▶ [What you are asked to do] Count the lines below in which "groups" appears, then give that number by itself.

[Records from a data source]

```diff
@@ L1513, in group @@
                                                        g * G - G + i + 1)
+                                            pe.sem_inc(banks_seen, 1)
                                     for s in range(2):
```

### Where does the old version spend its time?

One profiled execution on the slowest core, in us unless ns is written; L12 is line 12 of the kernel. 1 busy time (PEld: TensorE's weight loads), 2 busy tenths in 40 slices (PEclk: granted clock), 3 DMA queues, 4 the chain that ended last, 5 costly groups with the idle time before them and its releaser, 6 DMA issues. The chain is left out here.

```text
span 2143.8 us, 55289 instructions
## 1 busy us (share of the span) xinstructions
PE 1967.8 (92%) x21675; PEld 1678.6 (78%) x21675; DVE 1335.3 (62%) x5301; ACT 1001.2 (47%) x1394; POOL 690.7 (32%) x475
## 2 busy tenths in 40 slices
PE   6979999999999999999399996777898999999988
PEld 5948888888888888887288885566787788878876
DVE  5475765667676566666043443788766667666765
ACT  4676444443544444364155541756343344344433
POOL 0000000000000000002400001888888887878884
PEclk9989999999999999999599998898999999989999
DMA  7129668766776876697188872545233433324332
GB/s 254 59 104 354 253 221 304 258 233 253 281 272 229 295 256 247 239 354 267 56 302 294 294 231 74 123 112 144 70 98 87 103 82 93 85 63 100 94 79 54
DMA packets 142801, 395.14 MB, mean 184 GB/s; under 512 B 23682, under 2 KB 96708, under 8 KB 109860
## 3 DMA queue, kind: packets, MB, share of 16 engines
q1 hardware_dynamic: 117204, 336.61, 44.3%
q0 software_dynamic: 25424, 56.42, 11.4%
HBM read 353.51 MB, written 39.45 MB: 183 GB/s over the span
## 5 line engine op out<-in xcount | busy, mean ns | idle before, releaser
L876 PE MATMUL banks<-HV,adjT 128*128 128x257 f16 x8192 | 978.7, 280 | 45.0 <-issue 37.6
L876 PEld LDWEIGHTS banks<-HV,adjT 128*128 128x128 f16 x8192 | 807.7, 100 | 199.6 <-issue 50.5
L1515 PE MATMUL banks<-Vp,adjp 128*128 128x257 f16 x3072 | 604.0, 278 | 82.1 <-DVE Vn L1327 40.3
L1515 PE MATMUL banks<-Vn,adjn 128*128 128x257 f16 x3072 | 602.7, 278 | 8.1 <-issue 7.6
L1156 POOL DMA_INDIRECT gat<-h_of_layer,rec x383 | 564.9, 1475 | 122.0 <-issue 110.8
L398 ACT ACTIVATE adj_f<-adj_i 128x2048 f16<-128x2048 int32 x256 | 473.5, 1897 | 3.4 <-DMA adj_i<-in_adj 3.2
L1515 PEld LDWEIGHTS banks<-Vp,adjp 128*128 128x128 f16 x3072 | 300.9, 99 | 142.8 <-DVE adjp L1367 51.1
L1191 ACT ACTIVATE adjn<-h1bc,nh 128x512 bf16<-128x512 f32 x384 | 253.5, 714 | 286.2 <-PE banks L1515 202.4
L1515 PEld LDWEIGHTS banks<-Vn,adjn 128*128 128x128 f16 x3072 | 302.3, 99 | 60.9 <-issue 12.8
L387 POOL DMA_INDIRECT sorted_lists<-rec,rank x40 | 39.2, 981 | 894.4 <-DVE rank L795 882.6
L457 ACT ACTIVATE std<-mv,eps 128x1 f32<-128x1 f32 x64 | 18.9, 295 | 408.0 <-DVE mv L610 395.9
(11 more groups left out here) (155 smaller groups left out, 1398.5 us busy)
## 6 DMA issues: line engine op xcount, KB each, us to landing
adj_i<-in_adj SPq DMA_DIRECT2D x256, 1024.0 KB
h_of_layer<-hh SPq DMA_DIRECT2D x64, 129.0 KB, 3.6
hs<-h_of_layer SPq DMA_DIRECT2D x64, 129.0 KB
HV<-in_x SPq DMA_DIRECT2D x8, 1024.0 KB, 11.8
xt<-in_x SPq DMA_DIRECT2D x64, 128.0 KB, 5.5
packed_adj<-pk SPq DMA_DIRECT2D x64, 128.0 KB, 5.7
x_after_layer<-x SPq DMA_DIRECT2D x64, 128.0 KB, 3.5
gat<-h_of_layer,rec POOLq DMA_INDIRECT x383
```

▶ [Answer space] 2